- **WHAT TO PRODUCE**:
Your output should be the lines of the entries below, exactly, from the first one through the line that holds "## What was changed".
(THE INPUT)
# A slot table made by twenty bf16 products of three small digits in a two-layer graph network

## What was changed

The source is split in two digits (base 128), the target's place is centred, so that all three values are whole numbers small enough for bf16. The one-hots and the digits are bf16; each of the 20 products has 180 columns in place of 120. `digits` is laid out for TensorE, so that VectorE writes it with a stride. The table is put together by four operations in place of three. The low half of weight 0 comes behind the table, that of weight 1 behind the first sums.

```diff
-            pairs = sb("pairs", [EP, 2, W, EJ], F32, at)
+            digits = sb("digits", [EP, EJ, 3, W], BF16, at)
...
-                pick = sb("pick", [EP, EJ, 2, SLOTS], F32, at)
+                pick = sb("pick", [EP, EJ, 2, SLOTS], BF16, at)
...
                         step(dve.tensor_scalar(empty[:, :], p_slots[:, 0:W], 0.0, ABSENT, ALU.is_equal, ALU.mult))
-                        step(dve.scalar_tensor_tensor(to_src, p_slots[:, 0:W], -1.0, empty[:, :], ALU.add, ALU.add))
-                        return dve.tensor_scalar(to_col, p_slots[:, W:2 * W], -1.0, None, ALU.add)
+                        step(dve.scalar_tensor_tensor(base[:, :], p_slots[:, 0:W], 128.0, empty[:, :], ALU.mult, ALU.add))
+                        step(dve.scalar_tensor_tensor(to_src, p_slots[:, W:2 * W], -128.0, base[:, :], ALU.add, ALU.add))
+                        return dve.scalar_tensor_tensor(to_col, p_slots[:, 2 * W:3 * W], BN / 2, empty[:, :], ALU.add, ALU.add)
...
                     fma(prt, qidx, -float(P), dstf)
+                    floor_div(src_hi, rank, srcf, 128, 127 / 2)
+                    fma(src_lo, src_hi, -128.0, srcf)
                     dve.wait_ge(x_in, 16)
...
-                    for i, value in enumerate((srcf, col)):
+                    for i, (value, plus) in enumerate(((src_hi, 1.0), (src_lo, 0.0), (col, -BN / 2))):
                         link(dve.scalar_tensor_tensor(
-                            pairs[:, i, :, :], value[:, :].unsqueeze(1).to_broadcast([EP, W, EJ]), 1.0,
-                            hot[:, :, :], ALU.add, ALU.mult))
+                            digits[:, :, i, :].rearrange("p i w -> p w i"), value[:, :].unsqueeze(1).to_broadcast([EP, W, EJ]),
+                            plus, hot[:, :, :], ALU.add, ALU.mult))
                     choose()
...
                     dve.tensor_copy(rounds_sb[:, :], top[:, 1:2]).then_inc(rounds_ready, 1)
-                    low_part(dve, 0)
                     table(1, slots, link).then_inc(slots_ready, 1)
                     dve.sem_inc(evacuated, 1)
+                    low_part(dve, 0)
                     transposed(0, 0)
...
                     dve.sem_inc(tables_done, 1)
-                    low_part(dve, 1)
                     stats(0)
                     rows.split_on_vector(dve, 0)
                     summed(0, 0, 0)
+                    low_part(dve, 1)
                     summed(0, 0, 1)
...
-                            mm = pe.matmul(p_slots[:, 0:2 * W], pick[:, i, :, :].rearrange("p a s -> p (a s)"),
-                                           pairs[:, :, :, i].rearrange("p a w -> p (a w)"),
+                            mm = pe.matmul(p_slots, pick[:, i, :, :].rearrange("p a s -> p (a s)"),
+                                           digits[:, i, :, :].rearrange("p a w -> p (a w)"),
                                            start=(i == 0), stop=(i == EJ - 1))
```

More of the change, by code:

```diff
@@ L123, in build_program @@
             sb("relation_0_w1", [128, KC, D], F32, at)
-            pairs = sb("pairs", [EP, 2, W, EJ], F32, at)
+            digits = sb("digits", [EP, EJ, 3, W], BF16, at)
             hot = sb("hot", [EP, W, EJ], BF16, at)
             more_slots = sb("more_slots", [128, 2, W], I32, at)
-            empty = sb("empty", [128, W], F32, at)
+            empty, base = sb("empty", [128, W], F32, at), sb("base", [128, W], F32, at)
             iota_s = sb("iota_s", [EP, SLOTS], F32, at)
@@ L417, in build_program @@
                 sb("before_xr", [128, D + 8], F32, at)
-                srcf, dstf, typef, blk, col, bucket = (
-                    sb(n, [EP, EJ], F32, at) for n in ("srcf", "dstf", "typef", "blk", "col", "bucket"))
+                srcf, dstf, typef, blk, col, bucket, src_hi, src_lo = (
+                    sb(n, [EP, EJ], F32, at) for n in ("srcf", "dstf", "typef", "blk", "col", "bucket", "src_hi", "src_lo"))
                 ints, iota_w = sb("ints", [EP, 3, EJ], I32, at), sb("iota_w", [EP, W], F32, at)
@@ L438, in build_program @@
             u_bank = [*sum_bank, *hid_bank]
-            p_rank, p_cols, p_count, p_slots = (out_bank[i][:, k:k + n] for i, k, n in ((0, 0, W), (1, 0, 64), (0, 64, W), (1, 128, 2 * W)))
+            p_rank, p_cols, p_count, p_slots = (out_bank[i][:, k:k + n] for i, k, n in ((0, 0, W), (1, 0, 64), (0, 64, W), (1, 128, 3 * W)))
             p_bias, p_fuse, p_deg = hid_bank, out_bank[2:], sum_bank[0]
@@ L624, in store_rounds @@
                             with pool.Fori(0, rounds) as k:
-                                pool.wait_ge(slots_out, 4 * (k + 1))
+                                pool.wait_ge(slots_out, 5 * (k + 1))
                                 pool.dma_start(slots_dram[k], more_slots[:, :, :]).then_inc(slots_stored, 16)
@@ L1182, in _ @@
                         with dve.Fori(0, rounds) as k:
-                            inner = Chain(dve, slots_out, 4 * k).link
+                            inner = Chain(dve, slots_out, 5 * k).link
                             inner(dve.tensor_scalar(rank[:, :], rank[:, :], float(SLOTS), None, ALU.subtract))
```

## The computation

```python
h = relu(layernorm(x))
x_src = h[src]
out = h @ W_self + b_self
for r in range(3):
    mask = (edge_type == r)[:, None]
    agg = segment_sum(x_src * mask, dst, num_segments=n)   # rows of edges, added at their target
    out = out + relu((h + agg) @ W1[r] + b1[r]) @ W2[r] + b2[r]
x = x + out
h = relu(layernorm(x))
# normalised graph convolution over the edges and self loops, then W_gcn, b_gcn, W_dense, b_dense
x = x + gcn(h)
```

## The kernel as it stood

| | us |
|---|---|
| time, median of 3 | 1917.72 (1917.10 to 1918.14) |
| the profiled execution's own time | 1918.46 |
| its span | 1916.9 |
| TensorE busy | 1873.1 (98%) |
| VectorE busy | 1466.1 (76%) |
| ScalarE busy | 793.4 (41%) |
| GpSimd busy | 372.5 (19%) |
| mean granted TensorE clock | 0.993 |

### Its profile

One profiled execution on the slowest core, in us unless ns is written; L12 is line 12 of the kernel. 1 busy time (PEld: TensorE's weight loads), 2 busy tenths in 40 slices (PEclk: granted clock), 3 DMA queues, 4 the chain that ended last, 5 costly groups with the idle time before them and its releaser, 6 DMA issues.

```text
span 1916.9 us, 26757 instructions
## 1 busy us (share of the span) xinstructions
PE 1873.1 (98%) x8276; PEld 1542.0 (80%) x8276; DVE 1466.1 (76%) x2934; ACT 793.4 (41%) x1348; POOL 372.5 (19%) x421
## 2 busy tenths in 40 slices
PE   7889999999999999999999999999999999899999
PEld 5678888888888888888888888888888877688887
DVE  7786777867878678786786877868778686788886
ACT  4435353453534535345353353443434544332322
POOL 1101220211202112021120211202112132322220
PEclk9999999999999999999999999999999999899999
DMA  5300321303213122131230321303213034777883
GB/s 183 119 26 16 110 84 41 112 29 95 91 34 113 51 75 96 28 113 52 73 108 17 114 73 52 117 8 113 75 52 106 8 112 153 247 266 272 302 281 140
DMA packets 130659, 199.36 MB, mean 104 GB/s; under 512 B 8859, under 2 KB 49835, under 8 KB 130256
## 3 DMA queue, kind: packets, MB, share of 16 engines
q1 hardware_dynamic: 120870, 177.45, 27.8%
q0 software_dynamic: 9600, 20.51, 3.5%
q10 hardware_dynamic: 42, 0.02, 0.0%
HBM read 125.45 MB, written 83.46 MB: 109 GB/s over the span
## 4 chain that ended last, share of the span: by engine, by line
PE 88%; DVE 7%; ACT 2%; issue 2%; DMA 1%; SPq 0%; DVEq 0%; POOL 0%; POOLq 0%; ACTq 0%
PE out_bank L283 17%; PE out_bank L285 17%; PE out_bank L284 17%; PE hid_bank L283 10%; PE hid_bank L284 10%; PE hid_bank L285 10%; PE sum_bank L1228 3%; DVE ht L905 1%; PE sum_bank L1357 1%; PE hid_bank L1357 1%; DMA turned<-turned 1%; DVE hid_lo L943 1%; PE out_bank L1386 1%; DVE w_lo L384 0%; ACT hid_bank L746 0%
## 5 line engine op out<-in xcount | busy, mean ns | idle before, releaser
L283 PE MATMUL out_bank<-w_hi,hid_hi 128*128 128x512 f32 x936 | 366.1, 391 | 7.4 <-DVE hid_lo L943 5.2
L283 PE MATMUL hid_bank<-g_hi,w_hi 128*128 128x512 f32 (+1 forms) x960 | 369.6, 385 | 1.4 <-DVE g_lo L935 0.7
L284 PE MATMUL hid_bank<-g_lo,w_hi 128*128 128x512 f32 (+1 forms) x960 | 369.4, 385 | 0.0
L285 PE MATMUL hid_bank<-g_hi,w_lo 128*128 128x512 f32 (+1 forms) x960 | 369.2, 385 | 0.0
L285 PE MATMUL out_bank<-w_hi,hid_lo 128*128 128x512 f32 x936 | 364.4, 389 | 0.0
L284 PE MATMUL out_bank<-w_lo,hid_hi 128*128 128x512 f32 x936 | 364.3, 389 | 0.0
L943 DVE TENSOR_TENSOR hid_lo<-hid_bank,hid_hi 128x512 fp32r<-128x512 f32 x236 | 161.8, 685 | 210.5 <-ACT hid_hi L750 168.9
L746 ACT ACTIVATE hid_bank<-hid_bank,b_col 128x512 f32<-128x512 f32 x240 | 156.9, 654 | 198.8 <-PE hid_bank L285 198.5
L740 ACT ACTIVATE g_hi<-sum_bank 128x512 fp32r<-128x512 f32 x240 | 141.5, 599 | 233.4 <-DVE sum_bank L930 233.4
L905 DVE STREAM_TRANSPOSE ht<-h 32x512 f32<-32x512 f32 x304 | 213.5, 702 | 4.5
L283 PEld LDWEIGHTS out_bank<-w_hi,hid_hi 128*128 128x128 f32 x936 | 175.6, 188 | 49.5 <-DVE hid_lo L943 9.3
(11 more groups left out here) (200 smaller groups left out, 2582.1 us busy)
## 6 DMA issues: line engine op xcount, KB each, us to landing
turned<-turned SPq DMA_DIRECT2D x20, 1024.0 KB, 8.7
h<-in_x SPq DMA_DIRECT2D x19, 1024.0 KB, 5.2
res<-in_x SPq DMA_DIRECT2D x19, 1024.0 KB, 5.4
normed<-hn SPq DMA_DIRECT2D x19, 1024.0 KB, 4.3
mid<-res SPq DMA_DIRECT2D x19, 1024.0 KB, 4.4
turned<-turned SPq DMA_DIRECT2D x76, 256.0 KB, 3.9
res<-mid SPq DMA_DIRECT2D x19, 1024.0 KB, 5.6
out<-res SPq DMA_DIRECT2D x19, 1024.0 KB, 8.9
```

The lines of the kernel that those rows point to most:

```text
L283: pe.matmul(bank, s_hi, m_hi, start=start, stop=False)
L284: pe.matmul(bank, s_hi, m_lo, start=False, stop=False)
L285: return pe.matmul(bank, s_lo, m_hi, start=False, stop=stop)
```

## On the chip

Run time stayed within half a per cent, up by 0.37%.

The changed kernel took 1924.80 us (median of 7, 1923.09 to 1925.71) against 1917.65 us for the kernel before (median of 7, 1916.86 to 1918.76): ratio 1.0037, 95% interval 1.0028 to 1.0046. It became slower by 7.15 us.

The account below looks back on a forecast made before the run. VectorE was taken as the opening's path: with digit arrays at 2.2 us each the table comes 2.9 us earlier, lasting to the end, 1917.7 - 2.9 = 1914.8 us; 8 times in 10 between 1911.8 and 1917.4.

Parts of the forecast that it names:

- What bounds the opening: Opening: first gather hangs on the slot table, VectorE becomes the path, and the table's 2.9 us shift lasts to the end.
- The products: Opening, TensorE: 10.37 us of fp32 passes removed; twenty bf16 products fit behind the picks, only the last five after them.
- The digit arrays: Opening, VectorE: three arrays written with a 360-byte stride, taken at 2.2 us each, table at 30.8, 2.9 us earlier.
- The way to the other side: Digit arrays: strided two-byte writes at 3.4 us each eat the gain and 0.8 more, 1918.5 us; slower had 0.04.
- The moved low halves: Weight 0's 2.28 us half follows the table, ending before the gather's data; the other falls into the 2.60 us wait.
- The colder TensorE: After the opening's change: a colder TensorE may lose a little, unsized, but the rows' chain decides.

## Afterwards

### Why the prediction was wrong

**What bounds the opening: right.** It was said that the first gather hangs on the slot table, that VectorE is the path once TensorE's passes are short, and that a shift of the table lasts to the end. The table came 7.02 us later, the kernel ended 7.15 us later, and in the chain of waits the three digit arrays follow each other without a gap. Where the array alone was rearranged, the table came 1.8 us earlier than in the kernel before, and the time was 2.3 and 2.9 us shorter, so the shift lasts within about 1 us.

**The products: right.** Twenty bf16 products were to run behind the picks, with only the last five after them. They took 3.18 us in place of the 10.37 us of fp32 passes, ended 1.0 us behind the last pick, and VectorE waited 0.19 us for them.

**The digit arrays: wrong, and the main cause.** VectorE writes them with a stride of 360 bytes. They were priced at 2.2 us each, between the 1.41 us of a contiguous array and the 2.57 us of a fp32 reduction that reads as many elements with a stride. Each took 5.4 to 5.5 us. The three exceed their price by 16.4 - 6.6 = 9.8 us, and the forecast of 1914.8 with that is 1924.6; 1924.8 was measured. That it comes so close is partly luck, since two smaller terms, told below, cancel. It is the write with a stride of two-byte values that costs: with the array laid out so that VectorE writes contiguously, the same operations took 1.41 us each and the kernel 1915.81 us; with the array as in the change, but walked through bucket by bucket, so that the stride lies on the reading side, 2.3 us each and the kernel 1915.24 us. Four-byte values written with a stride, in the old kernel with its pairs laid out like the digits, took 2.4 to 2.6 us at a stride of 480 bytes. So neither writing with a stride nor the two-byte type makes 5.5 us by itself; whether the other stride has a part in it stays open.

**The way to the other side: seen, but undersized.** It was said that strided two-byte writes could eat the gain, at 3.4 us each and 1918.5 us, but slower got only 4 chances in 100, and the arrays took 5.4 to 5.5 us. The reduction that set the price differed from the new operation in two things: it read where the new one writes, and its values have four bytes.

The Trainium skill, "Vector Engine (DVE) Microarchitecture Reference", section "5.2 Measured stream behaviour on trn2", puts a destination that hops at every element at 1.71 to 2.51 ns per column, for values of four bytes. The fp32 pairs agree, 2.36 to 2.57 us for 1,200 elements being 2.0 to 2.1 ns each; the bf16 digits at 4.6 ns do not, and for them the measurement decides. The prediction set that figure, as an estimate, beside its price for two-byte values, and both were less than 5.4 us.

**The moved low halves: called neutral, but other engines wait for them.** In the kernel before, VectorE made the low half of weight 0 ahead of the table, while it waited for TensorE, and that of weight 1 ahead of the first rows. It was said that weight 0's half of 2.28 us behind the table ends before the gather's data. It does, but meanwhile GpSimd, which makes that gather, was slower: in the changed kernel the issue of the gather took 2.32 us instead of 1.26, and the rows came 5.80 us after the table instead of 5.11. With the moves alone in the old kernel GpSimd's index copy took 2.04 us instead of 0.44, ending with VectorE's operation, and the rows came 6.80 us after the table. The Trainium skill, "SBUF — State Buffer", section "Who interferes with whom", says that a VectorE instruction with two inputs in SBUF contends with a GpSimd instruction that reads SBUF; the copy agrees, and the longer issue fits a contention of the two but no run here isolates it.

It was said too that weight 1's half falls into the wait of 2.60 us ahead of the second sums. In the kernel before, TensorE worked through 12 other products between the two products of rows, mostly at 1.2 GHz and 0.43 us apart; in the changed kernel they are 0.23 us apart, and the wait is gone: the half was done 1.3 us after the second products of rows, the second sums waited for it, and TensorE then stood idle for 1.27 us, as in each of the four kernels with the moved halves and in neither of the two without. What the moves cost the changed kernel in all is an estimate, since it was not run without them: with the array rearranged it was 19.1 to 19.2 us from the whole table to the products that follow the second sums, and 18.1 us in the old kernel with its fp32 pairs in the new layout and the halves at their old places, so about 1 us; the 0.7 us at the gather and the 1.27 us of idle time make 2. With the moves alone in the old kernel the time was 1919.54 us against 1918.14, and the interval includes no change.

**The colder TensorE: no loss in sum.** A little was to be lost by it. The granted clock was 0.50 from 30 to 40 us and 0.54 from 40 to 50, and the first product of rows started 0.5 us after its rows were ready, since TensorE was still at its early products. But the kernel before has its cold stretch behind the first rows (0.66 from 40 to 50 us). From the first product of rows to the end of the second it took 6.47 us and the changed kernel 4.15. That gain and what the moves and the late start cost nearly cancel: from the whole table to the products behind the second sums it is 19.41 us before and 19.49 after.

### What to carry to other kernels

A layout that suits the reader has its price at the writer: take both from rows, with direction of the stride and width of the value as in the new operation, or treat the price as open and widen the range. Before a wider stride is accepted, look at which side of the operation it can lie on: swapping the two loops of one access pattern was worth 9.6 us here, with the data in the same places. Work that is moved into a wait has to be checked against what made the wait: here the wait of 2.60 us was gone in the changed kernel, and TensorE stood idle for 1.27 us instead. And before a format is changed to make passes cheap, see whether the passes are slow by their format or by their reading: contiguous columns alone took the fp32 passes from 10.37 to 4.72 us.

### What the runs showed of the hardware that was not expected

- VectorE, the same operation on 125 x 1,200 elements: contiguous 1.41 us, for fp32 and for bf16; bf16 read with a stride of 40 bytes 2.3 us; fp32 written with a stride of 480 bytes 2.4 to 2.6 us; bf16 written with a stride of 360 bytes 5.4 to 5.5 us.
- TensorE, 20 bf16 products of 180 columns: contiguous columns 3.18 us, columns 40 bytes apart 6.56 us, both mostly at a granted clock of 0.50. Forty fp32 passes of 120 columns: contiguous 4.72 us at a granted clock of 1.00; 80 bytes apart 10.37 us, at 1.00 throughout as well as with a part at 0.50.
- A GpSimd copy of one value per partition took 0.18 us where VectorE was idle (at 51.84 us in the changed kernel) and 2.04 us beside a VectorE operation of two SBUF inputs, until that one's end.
(End THE INPUT)
- **RESULT OF THE TASK**:
# A slot table made by twenty bf16 products of three small digits in a two-layer graph network

## What was changed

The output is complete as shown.